どうせ、あそこに行けとかここに並べとか言われるんだろうな、と意味不明にふてくされモードになってしまうのは「トプカピの悲劇」のせい。
ところが! 「ここからどうぞ」だって。
そこは夢の優先通路。左側にぎゅうっと並ぶ人たちの羨望の眼差しを浴びながら私たちはスタスタスタと入場できたのであった。
これぞ優先チケット! Headoutは素晴らしい! 素晴らしいという口コミを投稿しよう!
Headout ヘッドアウトとはツアーなどの予約ができるオンラインサイト。トプカプの悲劇のときはさんざん文句を言っていたのだが、地下宮殿の優先感は感動的だった。
最高の気分で楽しみにしていた地下宮殿に。
地下宮殿(バシリカ・シスタン)は東ローマ帝国時代の巨大貯水池。アヤソフィアを再建した東ローマ帝国の皇帝ユスティニアヌスが建設した。6世紀の話。
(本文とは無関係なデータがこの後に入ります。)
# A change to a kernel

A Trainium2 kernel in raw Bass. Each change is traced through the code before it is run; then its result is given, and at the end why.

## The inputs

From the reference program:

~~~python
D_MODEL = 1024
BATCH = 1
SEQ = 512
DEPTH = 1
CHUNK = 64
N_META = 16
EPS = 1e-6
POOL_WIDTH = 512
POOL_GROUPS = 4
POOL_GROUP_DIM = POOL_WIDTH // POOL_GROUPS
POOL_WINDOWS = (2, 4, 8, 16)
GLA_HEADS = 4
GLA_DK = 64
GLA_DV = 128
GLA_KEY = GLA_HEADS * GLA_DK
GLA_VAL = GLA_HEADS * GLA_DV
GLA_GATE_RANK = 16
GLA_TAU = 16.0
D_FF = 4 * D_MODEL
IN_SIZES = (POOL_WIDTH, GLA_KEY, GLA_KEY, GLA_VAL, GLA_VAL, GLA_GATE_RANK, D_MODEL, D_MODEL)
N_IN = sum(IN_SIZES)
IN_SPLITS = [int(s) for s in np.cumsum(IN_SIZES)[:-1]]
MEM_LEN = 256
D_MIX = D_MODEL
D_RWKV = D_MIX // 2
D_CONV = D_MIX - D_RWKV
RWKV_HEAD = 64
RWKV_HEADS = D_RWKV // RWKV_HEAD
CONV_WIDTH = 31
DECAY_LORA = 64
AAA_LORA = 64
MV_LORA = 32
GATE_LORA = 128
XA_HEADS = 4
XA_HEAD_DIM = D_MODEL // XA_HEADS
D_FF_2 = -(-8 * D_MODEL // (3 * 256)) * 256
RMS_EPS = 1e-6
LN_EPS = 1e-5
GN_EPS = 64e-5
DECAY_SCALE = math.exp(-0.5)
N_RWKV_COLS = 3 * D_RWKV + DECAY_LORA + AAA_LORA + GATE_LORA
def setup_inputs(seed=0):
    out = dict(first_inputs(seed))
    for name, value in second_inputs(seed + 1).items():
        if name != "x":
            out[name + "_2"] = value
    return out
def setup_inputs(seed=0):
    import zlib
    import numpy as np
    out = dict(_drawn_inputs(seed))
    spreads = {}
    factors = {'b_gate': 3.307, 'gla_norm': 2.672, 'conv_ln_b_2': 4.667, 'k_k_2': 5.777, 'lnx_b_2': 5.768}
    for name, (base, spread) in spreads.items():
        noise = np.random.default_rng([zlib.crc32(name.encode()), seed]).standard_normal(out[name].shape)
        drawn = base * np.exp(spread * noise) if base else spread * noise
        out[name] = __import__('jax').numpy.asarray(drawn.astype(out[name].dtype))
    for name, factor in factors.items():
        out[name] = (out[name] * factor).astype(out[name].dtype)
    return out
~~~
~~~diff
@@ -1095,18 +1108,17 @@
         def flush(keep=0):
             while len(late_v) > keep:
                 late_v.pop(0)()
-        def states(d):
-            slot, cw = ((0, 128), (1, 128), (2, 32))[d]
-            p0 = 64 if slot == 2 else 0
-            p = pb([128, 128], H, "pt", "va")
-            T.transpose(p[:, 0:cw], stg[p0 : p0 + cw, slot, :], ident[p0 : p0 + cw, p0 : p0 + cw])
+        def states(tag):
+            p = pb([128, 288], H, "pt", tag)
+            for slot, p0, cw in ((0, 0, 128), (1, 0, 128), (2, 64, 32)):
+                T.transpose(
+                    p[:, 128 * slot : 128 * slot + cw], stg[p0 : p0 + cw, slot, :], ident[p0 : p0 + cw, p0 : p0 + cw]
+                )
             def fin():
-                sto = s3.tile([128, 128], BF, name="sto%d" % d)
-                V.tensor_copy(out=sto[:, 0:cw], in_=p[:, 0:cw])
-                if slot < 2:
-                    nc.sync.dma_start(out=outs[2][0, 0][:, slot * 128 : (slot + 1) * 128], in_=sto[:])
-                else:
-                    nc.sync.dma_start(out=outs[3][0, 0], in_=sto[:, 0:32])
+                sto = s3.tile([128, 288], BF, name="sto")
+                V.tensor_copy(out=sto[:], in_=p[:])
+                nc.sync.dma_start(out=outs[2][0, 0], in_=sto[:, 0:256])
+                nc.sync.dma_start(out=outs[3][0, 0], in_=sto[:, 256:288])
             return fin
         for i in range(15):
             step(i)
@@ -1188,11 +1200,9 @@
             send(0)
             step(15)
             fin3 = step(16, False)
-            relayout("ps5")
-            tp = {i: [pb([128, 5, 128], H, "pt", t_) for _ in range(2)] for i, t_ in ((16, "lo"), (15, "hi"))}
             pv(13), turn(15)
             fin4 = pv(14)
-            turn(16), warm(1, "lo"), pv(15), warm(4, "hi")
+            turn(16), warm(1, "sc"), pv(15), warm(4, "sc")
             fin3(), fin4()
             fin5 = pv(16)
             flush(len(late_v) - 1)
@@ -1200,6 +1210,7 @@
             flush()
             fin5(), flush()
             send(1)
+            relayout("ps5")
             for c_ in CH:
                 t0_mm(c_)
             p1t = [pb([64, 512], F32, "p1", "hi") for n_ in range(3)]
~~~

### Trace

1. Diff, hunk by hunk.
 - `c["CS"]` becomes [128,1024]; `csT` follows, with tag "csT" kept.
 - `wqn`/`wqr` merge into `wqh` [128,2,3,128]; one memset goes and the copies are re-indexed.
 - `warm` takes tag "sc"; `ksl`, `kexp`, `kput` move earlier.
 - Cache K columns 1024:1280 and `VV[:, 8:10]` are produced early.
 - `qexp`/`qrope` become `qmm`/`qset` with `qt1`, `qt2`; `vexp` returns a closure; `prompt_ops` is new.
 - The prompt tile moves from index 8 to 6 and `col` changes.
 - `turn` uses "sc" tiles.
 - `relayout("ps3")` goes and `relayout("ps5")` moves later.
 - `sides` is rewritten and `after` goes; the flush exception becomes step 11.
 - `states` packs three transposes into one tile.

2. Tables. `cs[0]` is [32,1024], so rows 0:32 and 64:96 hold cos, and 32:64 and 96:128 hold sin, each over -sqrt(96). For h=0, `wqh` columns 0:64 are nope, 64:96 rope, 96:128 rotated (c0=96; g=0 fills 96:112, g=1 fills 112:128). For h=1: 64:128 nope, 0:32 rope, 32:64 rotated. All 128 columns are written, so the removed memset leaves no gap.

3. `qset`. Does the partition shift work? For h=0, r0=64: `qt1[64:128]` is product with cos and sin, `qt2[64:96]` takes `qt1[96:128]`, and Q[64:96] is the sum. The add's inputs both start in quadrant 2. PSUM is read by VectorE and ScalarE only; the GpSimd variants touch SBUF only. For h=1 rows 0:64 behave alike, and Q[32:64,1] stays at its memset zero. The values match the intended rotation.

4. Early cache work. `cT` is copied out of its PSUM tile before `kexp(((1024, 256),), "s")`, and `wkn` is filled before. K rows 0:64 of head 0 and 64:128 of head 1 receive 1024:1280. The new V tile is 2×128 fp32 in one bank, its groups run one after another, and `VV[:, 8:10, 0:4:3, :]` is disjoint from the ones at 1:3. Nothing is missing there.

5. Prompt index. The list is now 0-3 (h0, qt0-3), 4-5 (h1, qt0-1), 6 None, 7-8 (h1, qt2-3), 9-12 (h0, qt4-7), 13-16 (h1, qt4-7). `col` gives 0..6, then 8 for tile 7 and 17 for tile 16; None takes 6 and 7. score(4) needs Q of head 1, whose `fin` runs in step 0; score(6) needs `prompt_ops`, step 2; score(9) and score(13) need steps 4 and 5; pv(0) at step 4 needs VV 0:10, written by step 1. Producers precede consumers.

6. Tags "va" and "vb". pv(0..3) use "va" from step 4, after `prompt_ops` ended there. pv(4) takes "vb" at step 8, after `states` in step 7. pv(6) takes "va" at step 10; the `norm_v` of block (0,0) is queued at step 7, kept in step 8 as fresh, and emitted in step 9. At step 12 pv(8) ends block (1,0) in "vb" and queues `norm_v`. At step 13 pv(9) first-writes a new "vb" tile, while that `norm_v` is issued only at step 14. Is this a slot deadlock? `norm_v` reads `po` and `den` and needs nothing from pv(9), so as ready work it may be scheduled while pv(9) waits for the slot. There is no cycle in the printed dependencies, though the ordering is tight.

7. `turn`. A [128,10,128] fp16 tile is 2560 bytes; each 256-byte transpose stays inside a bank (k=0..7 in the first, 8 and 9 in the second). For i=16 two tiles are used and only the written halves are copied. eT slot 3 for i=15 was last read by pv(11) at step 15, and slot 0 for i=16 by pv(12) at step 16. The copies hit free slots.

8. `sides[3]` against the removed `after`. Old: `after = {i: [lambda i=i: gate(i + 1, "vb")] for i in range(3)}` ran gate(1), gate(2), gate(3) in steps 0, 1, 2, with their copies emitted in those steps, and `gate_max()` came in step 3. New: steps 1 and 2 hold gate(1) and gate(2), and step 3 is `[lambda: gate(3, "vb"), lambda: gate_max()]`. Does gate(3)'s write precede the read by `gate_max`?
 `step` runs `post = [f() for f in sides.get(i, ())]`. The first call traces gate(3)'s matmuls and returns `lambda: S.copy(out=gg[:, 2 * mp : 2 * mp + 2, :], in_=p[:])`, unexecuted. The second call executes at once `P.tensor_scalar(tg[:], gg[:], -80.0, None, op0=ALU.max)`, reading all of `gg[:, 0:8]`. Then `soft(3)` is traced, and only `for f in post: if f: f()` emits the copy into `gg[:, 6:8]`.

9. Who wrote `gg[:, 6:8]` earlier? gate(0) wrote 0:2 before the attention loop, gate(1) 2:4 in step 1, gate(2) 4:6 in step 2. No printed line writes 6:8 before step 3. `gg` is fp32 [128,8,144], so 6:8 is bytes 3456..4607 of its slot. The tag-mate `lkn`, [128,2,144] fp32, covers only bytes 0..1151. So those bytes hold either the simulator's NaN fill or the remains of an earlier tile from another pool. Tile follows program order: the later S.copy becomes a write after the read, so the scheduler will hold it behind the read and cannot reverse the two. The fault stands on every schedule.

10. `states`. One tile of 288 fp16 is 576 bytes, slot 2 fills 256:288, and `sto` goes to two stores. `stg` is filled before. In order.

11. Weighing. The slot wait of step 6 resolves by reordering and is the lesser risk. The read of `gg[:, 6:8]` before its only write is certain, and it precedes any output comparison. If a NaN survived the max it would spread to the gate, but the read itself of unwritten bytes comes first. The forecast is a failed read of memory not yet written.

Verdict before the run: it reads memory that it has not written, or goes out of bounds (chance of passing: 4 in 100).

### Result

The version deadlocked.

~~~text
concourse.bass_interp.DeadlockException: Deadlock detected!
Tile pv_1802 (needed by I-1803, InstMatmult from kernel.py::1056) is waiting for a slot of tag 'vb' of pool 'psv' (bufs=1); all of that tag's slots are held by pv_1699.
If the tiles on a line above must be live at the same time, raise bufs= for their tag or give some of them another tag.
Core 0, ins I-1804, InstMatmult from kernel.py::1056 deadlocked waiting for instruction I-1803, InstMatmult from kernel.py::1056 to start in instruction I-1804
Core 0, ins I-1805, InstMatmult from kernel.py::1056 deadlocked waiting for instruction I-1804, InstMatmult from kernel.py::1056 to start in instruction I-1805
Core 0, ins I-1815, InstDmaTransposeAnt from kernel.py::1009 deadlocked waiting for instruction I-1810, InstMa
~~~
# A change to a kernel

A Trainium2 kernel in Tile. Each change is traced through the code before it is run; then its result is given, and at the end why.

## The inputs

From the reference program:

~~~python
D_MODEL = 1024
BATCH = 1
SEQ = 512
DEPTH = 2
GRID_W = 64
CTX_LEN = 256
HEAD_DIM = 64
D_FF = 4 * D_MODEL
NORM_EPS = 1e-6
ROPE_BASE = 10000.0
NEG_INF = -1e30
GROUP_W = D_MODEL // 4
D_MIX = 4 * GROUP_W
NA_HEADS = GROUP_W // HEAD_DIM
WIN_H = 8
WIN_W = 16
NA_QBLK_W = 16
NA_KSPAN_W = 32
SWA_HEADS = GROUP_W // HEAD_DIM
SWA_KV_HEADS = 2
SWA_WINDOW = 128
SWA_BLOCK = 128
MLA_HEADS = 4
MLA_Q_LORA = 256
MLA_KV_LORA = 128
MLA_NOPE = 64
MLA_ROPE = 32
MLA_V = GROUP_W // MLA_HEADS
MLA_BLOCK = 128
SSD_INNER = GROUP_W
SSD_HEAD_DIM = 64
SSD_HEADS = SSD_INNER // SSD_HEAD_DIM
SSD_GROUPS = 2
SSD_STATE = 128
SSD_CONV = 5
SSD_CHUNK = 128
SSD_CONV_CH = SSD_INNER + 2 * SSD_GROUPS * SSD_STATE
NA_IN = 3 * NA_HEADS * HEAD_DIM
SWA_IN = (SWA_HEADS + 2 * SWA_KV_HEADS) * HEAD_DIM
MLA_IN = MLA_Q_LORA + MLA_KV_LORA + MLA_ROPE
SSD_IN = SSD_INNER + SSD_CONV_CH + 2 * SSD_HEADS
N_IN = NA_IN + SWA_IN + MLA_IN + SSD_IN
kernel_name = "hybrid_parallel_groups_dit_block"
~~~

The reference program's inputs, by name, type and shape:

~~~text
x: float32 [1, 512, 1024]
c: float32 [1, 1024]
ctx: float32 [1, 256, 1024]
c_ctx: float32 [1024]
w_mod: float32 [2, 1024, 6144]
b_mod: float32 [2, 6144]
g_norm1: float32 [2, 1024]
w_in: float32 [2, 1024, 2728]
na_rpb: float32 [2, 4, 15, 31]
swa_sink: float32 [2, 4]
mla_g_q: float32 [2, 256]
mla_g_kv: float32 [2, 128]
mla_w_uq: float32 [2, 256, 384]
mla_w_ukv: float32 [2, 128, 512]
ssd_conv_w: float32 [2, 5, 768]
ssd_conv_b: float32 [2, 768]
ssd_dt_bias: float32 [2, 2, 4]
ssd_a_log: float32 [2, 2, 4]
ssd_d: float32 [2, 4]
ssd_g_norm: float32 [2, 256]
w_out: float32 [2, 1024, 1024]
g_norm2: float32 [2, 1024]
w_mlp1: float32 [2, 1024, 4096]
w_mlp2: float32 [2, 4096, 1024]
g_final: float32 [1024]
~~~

地下にずんずん降りてゆくと、目の前いっぱいにそれはそれは神秘的な光景が広がっていた。
わあ、と声がもれる。ライトアップされた大理石の円柱の間を歩く。
映画『インフェルノ』の最後の戦いの舞台になっているので、一度観た映画だったけれど、ちゃんと観直してきていた。映画の場面がやはり浮かぶ。
でもだからなに。
そして、とてもきれいだけど、なんだかテーマパークみたい。色とりどりのライトアップをやめて、大理石円柱の間のオブジェもないほうが、そのままのほうが、雰囲気があると思うのだけれど。
ひとまわりして地下宮殿を出た。
▪️そしてYは気を失った
すでに外は夜が始まっている。
「今日はたくさん歩いた。さすがに足が疲れたね」と私。
iPhoneを見て「2万歩だって」とY。
さっき見かけたリフレクソロジーのお店に行こう、ということで意見が一致した。30分ね。それでリフレッシュしてから夕食に行きましょう。マッサージ好きなところは共通している。
ところがこのお店は失敗だった。
私の担当の人はけっして上手ではなかった。それにちょっと爪が伸びていて痛かった。
けれど、Yはもっともっと残念な人に当たってしまったのだった。爪で引っ掻かれ続けた30分だったよ。と来店前よりも疲れた顔をしていて気の毒だった。
「なんだか疲れがひどい。どうしたんだろう。それに眠くて仕方ない。なんなんだろう」
うつろな表情をしてふらふらと歩いている。
結局この日はスーパーマーケットでスナック類を買ってホテルに帰り、Yはそのままベッドに倒れこみ、ちょっと休憩してから…という言葉を残して、気を失ったように眠ってしまった。朝まで。そして私もシャワーを浴びて、1時間後には泥のような眠りのなかへ。
こうして長い2日目が終わった。